Parfois, il s’agit d’une nouvelle, d’une toute petite nouvelle, mais d’une nouvelle nuisible et déprimante qui vous fait douter de l’humanité en l’humain. Parfois, c’est une étincelle de joie altruiste qui vous redonne espoir que l’Homme est capable du pire mais aussi du meilleur.

Cet homme-animal dont parlait Aimé Césaire, est celui qui, dans ses moments de folie et d’hystérie, déshumanisé par l’irrationnel, fait du lynchage le trophée de la raison qui croit triompher de son grégarisme primitif. Cet homme qui invente la boussole est aussi celui qui fabrique les torpilles. Cet homme qui crée la chirurgie cardiaque est aussi le gardien de Treblinka et Dachau.

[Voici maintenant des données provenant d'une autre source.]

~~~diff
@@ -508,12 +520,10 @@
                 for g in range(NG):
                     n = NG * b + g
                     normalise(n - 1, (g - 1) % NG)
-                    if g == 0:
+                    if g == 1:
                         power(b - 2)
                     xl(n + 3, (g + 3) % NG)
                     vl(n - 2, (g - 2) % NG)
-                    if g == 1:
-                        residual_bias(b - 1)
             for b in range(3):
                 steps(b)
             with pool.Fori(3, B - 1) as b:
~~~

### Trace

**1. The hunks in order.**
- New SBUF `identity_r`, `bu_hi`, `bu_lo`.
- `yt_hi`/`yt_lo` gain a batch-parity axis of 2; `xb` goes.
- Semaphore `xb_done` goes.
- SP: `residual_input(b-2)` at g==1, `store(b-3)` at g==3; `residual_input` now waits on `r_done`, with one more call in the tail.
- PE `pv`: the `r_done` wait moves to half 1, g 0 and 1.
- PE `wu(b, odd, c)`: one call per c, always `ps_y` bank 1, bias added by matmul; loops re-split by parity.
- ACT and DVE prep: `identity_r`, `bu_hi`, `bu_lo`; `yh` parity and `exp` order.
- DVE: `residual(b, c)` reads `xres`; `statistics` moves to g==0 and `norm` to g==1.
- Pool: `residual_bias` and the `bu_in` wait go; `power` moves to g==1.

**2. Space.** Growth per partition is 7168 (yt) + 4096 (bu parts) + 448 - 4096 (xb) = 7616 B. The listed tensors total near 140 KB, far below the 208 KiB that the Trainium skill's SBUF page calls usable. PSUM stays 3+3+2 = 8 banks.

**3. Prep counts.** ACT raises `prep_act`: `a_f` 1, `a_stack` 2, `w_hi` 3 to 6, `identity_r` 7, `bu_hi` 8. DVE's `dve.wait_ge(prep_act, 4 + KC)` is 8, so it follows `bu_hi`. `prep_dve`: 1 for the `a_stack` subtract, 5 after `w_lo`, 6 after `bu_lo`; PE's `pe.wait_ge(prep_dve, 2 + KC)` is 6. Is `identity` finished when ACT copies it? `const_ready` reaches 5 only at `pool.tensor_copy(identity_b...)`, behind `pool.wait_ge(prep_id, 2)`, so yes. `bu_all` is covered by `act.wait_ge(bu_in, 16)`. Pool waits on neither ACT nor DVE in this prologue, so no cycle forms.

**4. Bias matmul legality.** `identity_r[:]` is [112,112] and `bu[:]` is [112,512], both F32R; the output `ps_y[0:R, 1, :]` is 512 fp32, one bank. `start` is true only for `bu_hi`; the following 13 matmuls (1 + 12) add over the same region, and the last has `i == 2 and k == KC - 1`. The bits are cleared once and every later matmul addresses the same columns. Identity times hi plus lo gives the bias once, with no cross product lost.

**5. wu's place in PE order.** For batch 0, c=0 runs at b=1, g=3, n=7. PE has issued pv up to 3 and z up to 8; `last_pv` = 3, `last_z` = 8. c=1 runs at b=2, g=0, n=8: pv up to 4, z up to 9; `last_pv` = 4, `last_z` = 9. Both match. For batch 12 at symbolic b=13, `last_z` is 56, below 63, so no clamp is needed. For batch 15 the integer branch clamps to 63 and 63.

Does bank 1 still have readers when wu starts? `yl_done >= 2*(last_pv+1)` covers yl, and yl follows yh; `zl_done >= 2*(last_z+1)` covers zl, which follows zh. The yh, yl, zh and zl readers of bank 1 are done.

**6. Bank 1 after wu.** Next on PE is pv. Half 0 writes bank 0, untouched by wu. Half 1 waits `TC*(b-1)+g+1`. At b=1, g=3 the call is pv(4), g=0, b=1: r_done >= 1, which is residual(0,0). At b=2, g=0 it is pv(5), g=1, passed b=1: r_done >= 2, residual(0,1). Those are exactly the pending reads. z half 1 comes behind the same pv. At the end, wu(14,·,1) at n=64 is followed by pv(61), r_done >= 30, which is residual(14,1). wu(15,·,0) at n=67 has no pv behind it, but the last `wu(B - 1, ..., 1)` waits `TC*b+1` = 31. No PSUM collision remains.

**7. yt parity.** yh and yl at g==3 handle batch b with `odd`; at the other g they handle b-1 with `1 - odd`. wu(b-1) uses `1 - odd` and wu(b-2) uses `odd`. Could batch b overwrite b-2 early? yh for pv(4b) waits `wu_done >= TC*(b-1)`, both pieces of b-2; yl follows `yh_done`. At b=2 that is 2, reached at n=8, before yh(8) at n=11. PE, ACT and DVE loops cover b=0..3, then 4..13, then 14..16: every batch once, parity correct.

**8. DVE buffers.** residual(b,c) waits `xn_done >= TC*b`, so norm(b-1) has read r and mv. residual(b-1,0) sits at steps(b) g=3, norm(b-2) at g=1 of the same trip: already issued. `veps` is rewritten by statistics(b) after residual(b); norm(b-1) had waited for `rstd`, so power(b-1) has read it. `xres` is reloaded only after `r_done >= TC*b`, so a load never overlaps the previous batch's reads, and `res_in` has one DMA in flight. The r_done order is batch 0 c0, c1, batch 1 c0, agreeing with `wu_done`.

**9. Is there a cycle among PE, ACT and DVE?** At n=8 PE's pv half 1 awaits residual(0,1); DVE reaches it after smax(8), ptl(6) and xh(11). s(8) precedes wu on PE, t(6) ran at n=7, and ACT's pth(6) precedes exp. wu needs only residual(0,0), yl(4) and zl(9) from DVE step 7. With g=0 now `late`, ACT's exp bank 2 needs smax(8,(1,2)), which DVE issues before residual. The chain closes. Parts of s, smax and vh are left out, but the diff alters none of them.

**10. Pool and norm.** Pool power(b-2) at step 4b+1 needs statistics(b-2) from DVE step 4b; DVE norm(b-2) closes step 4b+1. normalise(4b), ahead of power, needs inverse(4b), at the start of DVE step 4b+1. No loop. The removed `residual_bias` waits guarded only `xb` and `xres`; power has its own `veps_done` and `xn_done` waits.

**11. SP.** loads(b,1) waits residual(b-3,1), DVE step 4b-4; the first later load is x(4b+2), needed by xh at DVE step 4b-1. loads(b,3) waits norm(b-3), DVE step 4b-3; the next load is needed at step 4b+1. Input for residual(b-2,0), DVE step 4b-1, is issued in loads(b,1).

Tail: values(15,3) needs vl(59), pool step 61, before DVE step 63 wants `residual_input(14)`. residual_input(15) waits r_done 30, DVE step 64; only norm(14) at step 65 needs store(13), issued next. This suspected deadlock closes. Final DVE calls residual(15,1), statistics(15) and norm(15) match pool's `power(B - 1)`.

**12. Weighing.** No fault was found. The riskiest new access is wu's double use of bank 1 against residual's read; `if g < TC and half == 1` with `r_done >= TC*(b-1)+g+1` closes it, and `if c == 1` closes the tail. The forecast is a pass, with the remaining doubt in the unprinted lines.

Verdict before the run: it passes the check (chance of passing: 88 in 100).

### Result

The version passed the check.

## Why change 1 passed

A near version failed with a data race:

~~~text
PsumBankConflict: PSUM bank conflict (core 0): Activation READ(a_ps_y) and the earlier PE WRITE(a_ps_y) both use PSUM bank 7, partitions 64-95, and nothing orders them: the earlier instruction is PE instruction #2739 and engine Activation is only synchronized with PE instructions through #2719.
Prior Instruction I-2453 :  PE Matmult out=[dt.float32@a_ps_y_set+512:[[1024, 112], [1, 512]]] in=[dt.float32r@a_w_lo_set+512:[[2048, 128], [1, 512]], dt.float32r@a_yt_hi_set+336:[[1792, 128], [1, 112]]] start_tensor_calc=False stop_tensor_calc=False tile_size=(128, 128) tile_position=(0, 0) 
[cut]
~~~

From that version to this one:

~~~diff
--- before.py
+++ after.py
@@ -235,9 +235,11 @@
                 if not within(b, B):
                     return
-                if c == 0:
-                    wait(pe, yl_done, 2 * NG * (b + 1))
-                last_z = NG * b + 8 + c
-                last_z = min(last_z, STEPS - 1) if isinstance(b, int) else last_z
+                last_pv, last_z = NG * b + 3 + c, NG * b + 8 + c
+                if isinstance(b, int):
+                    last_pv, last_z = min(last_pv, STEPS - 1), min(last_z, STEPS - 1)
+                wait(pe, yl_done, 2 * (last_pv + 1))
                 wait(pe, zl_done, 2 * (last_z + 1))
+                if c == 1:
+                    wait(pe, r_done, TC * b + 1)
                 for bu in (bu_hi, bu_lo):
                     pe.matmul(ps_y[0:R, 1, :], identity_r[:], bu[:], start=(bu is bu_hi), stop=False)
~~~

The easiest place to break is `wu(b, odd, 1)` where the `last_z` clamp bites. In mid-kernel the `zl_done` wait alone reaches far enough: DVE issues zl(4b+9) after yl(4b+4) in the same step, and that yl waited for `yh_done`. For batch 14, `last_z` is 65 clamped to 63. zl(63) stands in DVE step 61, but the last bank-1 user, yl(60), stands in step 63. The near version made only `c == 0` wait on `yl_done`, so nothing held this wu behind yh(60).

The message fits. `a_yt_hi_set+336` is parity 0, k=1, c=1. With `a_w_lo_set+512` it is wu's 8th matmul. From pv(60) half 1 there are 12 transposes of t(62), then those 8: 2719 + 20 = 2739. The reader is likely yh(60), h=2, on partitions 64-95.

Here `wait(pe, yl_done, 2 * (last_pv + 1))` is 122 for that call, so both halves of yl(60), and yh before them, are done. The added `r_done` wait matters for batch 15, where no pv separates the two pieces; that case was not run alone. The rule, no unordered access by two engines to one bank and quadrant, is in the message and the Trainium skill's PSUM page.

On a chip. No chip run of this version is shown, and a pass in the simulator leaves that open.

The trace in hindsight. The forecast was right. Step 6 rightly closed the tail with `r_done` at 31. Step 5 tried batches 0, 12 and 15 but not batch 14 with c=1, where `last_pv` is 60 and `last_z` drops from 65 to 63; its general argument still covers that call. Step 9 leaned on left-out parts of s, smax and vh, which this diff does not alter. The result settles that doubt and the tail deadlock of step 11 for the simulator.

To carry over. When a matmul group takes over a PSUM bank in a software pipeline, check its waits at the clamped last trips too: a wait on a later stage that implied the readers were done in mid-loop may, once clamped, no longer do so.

Dans le dénuement et la confusion de ce monde qui semblait sombrer dans la déraison, dans cette Amérique de l’invention et de l’innovation où les forces du repli et de l’obscurantisme croyaient imposer le tempo de l’intolérance et du casus belli permanent, a surgi ce courage unique qui distingue les peuples vainqueurs des vaincus.

Quand, justement, l’on croyait acquise la victoire politique et posthume du défait général Robert Lee, l’on croyait le général vainqueur Ulysse S. Grant perdant du jugement de l’Histoire, a surgi cette étincelle qui fait que l’Amérique ne sera jamais une nation comme les autres. Oui, disons-le franchement : le 4 novembre 2008, Abraham Lincoln a gagné. Ulysse S. Grant a gagné.

La guerre de sécession est finie. La lumière a éclairé les ténèbres. Oui, ce 4 novembre 2008, Bill Clinton a eu raison de dire : Tout ce que l’Amérique a de pire est contrebalancé par ce qu’elle a de meilleur. Martin Luther King peut sourire en regardant Dieu en face : mission accomplie !

Aux yeux du monde, Washington n’a plus la face hideuse du Ku Klux Klan et les excès morbides des miliciens du Montana. Le cauchemar George Bush est fini. L’Amérique a puisé dans ses tripes les moyens de transcender les tabous, d’abolir les barrières raciales, de regarder vers l’avenir avec une optique anticipative : cette Amérique a atteint un nouveau degré dans la marche vers la société de l’Humain, jugé seulement à l’aune de ses valeurs intrinsèques !

Oh oui ! Nous entendons déjà les cris d’horreur des rabat-joie masqués derrière les caméras de télévision. Ils donnent des leçons savantes et tentent de gâcher la fête : faites attention, Obama aura des défis graves à relever. Oh, non, ne croyez pas le racisme disparu aux USA. Croyez notre expertise, les USA sont encore un pays très raciste ! Et patati et patata.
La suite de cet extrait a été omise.